Overview
Security scanners and vulnerability assessment tools may generate findings related to domain takeover or subdomain takeover conditions for domains hosted on UltraDNS.
These findings can cause concern because they may suggest that a third party can gain control of a domain or subdomain. In many cases, the finding is based on automated detection logic and does not confirm that a takeover vulnerability exists.
This article explains what these reports usually mean, how automated tools commonly generate these findings, and what information should be reviewed before concluding that a domain or subdomain is vulnerable.
What This Means
A domain or subdomain takeover occurs when a third party successfully gains control of DNS or hosting resources associated with a domain that they do not own.
Examples may include:
- A DNS record that points to a cloud service that has been deleted and can be claimed by another party.
- A
CNAMErecord that points to a decommissioned service. - Delegation to infrastructure that no longer belongs to the domain owner.
- Unclaimed cloud resources associated with active DNS records.
A confirmed takeover requires evidence that a third party can actually gain control of the affected resource.
Why Automated Scanners May Flag UltraDNS Hosted Domains
Many automated security tools use fingerprint-based detection methods to identify possible takeover conditions.
These tools commonly review externally observable DNS behavior, such as:
- Nameserver delegation.
- DNS response codes.
- Known provider fingerprints.
- Historical takeover patterns.
The scanner compares the observed behavior against known signatures and generates a finding when a match is detected.

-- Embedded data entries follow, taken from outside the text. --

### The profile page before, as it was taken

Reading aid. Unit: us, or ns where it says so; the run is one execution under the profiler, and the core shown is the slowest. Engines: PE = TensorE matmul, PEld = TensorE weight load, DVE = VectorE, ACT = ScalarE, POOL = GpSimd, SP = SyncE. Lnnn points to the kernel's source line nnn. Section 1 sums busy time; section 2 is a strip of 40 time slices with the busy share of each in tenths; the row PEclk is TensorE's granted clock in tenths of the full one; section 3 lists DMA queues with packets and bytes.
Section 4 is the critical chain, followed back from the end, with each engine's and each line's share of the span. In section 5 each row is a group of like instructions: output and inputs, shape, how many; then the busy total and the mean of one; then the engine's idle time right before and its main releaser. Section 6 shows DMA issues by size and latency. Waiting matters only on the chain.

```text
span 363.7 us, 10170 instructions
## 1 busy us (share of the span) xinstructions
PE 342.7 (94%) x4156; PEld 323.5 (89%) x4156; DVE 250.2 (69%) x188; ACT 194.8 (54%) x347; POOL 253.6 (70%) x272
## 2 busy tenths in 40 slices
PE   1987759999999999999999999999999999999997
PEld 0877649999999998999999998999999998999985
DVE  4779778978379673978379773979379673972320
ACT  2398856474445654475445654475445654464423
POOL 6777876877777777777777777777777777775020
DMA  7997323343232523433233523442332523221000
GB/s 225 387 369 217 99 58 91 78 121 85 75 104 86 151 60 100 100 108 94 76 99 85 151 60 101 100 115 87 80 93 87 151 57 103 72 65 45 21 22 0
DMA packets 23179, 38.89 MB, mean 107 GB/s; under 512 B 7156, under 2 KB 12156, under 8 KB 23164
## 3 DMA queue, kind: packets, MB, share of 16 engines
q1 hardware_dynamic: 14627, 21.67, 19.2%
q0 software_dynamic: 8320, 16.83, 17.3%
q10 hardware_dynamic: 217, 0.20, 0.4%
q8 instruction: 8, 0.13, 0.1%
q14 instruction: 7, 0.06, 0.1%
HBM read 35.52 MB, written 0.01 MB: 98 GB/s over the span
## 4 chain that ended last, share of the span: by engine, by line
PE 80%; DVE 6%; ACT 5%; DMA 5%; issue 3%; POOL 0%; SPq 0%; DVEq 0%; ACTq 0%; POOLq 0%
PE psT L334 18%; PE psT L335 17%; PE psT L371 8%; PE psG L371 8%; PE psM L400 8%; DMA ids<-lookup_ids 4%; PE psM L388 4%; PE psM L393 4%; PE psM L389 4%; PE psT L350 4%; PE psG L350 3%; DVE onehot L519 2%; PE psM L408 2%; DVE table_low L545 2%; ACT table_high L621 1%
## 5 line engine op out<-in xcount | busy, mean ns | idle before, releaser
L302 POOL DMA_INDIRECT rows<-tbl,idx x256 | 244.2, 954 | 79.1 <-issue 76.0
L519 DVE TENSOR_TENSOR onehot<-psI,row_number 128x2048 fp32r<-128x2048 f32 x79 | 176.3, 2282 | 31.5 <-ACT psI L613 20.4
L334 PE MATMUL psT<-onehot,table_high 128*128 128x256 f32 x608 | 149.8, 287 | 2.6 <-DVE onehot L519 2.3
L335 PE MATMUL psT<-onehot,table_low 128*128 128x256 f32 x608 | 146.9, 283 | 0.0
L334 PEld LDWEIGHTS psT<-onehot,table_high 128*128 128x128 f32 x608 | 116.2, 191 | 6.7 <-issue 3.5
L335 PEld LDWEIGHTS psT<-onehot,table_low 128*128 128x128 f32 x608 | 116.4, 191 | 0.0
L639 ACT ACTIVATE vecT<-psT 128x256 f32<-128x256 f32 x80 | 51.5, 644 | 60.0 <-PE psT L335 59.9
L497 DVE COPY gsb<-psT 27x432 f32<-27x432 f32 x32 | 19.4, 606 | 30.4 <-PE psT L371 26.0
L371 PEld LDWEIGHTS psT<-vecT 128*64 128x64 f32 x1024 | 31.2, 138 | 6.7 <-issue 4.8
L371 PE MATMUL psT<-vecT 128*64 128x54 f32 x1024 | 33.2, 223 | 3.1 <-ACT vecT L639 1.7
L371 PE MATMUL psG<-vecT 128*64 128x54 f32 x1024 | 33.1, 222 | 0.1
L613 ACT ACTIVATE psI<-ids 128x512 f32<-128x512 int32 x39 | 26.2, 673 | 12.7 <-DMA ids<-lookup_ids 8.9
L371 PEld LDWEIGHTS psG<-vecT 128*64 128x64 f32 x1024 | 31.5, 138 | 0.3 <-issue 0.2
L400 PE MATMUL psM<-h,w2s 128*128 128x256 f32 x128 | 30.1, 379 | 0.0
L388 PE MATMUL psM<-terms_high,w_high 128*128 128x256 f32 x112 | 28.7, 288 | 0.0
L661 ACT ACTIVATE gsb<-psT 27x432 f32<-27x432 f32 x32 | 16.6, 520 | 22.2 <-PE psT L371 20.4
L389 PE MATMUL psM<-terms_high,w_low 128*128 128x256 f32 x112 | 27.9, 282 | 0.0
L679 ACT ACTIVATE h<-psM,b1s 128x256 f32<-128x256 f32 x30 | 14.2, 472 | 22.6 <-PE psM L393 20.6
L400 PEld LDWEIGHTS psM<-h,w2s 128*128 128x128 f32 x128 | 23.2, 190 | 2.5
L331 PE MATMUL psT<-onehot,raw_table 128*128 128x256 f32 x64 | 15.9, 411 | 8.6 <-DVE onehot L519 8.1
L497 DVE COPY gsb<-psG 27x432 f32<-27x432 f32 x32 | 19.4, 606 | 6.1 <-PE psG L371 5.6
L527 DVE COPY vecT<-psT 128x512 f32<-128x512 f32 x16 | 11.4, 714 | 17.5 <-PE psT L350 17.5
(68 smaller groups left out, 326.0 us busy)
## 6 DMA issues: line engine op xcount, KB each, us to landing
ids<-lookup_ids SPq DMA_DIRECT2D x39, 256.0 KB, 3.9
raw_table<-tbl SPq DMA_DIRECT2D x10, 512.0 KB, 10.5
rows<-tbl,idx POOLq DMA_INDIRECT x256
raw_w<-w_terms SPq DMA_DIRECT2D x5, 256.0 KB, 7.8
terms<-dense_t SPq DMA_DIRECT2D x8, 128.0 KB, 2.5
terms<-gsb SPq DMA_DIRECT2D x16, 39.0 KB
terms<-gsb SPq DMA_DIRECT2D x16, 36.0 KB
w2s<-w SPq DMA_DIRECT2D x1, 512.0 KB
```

Because automated scanners evaluate externally observable DNS behavior, a reported finding does not by itself confirm that a takeover vulnerability exists.

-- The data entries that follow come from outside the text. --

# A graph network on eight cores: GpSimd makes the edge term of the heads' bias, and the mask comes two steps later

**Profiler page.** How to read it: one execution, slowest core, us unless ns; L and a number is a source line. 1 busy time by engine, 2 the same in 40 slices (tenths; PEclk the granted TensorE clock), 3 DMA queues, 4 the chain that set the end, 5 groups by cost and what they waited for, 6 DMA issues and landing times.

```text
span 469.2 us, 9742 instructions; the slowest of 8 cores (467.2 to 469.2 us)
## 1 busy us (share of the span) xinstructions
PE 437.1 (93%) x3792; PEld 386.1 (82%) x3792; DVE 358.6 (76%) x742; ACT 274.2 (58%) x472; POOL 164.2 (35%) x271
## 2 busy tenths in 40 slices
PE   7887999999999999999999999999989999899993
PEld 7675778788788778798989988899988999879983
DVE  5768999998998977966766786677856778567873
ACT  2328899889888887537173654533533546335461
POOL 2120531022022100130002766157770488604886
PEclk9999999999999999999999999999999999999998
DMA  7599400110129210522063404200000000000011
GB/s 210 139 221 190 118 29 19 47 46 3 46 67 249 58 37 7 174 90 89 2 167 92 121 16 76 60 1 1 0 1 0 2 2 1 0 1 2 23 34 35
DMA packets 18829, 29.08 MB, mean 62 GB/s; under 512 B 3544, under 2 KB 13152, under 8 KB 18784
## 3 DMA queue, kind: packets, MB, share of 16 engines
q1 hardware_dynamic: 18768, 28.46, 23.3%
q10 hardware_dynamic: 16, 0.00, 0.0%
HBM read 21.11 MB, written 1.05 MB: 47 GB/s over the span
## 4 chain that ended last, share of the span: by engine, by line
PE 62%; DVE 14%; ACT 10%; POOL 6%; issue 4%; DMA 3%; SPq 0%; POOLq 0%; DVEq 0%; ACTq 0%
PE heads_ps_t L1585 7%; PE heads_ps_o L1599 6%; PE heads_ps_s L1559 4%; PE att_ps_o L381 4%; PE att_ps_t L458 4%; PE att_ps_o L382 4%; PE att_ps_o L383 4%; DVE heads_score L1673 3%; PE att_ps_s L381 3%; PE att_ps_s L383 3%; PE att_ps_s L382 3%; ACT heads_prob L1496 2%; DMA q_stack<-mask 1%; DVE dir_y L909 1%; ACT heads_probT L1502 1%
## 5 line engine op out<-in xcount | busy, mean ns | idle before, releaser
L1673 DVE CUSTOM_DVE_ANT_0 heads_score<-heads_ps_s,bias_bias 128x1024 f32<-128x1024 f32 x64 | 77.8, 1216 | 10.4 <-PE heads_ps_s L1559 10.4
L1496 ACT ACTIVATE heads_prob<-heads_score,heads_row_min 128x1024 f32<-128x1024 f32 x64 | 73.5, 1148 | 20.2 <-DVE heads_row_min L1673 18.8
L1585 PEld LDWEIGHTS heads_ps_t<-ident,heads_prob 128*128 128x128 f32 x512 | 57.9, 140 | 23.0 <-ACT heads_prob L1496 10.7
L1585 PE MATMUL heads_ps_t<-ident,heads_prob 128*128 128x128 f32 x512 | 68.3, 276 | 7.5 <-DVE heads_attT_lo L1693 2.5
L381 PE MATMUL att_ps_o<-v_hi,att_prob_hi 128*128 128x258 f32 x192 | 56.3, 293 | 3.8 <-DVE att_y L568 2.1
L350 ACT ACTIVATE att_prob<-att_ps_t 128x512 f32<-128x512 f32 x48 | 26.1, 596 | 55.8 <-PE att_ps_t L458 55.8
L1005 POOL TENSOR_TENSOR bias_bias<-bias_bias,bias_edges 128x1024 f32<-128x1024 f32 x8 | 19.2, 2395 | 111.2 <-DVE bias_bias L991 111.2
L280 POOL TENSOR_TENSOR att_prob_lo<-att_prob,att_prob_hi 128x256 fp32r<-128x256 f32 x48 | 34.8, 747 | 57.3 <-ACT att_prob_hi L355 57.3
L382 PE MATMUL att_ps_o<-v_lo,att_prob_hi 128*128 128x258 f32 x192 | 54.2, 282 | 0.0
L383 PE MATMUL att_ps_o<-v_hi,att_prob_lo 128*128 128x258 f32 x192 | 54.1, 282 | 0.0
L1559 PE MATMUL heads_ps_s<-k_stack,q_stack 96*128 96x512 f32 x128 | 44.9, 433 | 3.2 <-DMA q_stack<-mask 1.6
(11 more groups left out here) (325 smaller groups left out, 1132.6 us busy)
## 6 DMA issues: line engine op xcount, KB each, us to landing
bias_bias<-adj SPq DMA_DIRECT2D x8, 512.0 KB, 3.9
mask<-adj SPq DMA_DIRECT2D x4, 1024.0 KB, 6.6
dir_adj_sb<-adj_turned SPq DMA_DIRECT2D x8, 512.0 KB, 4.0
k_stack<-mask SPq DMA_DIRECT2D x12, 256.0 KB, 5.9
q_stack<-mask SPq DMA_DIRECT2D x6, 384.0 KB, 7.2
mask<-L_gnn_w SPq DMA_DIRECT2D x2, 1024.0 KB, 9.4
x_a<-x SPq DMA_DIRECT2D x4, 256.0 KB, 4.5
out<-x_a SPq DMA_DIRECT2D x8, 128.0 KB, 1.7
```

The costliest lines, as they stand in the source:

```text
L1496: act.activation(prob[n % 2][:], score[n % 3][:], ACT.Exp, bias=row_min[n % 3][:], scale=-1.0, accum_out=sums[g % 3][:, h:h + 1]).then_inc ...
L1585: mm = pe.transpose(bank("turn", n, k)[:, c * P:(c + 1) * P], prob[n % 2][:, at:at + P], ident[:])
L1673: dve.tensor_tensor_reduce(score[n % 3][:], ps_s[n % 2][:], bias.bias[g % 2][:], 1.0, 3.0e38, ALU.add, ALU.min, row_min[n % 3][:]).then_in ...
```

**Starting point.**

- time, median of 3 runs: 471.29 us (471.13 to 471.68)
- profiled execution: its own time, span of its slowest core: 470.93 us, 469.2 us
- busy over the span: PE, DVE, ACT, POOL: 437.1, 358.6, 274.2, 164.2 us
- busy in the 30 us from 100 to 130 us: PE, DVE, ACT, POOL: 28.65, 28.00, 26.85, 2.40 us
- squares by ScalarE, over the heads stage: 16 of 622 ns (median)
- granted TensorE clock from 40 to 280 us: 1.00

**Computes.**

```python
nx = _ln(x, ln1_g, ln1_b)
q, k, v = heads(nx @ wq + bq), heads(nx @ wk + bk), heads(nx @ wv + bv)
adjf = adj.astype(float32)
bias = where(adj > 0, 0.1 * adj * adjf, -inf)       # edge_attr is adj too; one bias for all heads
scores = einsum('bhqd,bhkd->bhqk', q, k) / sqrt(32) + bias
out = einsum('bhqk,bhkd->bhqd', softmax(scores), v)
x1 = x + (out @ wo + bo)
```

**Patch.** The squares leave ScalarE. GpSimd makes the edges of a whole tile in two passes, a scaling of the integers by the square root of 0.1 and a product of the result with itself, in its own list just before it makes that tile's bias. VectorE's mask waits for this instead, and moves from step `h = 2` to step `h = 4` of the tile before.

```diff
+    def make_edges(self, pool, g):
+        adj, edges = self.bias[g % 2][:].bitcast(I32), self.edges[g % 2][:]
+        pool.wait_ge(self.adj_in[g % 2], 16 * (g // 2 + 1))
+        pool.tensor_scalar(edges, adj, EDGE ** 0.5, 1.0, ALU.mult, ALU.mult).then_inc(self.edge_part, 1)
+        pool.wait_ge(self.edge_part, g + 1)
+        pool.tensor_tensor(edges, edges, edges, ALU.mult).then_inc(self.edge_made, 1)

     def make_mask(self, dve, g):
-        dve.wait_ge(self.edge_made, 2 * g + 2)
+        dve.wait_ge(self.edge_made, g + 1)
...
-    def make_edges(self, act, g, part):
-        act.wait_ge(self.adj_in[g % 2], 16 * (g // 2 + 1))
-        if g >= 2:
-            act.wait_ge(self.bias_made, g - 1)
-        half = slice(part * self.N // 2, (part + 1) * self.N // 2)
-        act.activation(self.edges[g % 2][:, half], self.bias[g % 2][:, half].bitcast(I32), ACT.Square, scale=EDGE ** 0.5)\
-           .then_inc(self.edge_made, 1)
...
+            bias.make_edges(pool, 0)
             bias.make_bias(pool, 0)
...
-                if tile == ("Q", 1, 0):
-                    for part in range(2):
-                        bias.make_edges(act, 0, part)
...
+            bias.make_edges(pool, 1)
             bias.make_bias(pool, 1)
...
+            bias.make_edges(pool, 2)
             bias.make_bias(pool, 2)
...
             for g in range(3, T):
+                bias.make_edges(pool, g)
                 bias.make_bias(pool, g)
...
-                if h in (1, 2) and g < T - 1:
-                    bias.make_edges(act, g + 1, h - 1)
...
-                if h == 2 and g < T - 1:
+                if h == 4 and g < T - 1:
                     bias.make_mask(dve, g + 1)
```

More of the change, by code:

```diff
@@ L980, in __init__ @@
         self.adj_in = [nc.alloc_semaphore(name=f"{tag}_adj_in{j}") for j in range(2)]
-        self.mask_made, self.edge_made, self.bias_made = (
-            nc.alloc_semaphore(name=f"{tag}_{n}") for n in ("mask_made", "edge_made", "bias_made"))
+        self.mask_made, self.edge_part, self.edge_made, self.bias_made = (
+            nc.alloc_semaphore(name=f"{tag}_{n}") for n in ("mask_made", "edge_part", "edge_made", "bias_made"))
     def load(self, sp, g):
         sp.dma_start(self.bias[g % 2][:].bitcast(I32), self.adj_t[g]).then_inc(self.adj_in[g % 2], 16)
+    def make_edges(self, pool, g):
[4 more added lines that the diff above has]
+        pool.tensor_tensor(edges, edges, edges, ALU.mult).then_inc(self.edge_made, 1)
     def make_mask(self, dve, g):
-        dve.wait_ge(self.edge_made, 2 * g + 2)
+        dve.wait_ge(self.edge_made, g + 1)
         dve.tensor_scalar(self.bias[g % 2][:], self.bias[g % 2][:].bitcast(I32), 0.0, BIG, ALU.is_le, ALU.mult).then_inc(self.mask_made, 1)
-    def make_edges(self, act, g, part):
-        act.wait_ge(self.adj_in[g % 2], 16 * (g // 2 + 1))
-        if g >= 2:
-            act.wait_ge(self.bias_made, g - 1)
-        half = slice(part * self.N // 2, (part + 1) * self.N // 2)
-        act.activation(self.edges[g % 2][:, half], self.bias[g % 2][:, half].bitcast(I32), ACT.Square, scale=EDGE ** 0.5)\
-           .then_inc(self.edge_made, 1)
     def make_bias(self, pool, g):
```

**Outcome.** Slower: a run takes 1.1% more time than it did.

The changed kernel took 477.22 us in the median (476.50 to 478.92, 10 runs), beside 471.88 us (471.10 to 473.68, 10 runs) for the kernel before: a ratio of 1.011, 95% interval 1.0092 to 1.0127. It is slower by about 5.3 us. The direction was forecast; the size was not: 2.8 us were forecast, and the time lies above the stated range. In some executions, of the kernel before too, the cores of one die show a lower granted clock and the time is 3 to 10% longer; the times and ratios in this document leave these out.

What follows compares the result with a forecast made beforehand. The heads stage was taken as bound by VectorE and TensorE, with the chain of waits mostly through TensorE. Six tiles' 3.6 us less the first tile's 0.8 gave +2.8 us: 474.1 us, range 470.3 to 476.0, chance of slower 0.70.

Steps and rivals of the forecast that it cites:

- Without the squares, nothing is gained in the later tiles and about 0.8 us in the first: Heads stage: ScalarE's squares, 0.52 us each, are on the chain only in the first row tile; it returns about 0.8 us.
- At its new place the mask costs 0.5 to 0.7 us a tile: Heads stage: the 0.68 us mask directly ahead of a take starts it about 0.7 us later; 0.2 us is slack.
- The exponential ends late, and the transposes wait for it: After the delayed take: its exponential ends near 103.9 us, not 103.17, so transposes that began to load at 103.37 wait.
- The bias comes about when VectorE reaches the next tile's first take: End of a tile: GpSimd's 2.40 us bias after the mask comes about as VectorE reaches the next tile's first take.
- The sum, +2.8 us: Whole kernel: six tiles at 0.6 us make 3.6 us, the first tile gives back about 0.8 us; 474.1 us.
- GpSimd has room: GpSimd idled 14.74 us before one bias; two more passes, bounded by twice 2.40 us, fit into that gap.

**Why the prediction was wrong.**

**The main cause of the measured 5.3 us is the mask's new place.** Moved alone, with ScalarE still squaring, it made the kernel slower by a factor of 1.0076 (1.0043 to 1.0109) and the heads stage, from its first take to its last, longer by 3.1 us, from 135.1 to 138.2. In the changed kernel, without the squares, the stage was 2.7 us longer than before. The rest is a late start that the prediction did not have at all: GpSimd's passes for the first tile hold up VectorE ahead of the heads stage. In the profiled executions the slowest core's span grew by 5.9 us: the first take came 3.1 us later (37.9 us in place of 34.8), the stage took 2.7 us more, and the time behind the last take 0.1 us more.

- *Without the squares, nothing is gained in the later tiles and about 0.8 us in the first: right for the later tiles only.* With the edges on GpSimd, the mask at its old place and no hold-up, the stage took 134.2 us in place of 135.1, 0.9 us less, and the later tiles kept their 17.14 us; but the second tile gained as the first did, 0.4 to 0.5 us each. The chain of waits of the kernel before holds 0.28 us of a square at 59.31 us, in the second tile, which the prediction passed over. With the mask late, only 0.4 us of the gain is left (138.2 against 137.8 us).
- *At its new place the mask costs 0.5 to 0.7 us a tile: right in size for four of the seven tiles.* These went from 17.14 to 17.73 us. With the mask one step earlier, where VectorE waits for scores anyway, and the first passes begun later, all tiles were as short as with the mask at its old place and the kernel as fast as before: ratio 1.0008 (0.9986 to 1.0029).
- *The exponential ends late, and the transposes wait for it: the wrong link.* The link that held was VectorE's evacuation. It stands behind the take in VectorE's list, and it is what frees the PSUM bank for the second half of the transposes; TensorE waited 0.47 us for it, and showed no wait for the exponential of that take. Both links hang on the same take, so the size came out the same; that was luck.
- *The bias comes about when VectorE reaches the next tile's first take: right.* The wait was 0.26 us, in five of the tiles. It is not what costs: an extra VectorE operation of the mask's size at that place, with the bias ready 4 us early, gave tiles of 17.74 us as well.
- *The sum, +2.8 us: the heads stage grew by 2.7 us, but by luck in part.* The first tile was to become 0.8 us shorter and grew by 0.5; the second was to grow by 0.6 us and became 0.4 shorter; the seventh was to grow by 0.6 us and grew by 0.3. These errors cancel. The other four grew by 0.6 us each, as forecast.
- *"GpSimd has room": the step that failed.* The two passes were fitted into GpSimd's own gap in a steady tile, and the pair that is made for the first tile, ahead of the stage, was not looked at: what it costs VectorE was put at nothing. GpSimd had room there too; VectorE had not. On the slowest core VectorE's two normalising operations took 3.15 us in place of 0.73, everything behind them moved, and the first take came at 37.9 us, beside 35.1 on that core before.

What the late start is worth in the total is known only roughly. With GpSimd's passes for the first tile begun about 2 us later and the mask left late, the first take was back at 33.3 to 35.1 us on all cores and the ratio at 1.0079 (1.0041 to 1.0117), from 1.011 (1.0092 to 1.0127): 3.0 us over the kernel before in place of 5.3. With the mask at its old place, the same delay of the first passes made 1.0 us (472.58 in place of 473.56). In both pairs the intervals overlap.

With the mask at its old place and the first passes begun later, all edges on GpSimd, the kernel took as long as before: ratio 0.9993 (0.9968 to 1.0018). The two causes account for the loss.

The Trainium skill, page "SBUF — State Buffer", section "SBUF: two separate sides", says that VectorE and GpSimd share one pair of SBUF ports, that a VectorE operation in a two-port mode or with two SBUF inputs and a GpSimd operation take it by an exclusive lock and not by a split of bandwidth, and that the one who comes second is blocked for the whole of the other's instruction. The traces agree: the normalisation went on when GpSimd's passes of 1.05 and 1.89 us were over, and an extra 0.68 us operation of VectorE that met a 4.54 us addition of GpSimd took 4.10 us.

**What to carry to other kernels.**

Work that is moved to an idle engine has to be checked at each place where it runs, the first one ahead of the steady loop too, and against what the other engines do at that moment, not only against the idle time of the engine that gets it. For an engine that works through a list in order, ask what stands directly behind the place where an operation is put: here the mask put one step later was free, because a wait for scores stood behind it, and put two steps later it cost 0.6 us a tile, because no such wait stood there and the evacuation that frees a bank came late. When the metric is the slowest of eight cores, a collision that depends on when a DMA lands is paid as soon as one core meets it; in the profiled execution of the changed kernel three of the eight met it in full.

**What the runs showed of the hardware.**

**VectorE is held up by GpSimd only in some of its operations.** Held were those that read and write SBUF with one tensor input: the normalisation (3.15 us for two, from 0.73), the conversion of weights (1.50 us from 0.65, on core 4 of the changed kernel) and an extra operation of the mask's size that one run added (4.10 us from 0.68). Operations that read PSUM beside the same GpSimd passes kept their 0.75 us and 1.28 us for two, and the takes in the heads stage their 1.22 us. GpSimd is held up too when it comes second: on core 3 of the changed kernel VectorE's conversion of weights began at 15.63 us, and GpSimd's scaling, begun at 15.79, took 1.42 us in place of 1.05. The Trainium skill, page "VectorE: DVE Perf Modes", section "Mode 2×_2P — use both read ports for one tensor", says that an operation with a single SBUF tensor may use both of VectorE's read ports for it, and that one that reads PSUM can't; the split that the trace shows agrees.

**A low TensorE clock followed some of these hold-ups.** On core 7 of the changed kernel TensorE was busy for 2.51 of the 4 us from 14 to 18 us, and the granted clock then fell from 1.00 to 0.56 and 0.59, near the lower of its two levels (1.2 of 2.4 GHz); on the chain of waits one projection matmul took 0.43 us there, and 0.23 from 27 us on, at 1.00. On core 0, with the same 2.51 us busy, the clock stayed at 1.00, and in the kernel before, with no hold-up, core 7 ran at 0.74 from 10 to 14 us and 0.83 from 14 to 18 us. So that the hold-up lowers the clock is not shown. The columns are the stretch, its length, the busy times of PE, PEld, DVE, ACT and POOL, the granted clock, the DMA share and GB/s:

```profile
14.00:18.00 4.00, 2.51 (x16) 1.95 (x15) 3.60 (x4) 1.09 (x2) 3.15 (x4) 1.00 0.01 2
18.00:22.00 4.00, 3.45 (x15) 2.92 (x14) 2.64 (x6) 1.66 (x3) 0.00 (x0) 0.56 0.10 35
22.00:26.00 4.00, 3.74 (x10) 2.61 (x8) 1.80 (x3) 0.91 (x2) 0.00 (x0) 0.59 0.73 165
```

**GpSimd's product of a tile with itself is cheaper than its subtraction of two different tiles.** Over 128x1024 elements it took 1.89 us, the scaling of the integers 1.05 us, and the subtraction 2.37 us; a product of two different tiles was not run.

Understanding REFUSED Responses
One common finding involves authoritative nameservers returning a REFUSED response.
Some scanners may interpret a REFUSED response as evidence that a domain may be unclaimed or available for registration within a DNS provider platform.
A REFUSED response by itself does not indicate that:
- The domain is unowned.
- The zone has been deleted.
- Another customer can claim the domain.
- A takeover has occurred.
A REFUSED response only indicates that the nameserver declined to answer the query under the conditions presented.
Additional validation is required before any takeover conclusion can be made.
Common False Positive Conditions
The following conditions may generate takeover findings that are not confirmed vulnerabilities.
Authoritative Nameservers Returning REFUSED
Automated scanners may classify REFUSED responses as takeover candidates even when the response alone does not prove that the domain can be claimed by another party.
DNS Provider Fingerprint Matches
Security tools may identify a DNS provider and associate the result with a known takeover pattern without proving that the reported domain is actually vulnerable.
Proof of Concept Performed on Another Domain
Some reports demonstrate a takeover scenario using a separate test domain controlled by the researcher.
A proof of concept on another domain may demonstrate how a takeover could work in theory. It does not prove that the reported domain can be taken over.
Automated Takeover Scanner Results
Takeover scanners and DNS fingerprinting tools can help identify possible issues, but scanner output should not be treated as proof of compromise without supporting evidence.
What Constitutes a Valid Takeover Report
A valid takeover report should demonstrate one or more of the following:
- Successful claim of the affected resource.
- Successful creation of DNS records for the reported domain.
- Successful control of the reported hostname.
- Ability to serve content from the affected domain.
- Evidence that ownership protections can be bypassed.
Without this evidence, the finding may represent only a theoretical or unverified condition.
What Information to Provide to Support
If your security team reports a possible domain or subdomain takeover, collect the following information before contacting Support:
- The full vulnerability report.
- DNS query results.
- Screenshots or proof of concept details.
- Hostnames or domains identified as vulnerable.
- Steps used to reproduce the finding.
- Any evidence demonstrating actual control of the reported resource.
Providing this information allows Support to review whether the report reflects a confirmed risk or an unverified scanner-generated finding.
Important Notes
- A domain should not be considered vulnerable solely because a scanner reports a takeover condition.
- A
REFUSEDresponse does not confirm that a domain or zone is unowned, deleted, or claimable by another party. - A DNS provider fingerprint match does not confirm that a takeover can occur.
- A proof of concept performed against a different domain does not prove that the reported domain is vulnerable.
- A valid takeover finding requires evidence that a third party can actually obtain control of the affected domain, subdomain, or associated service.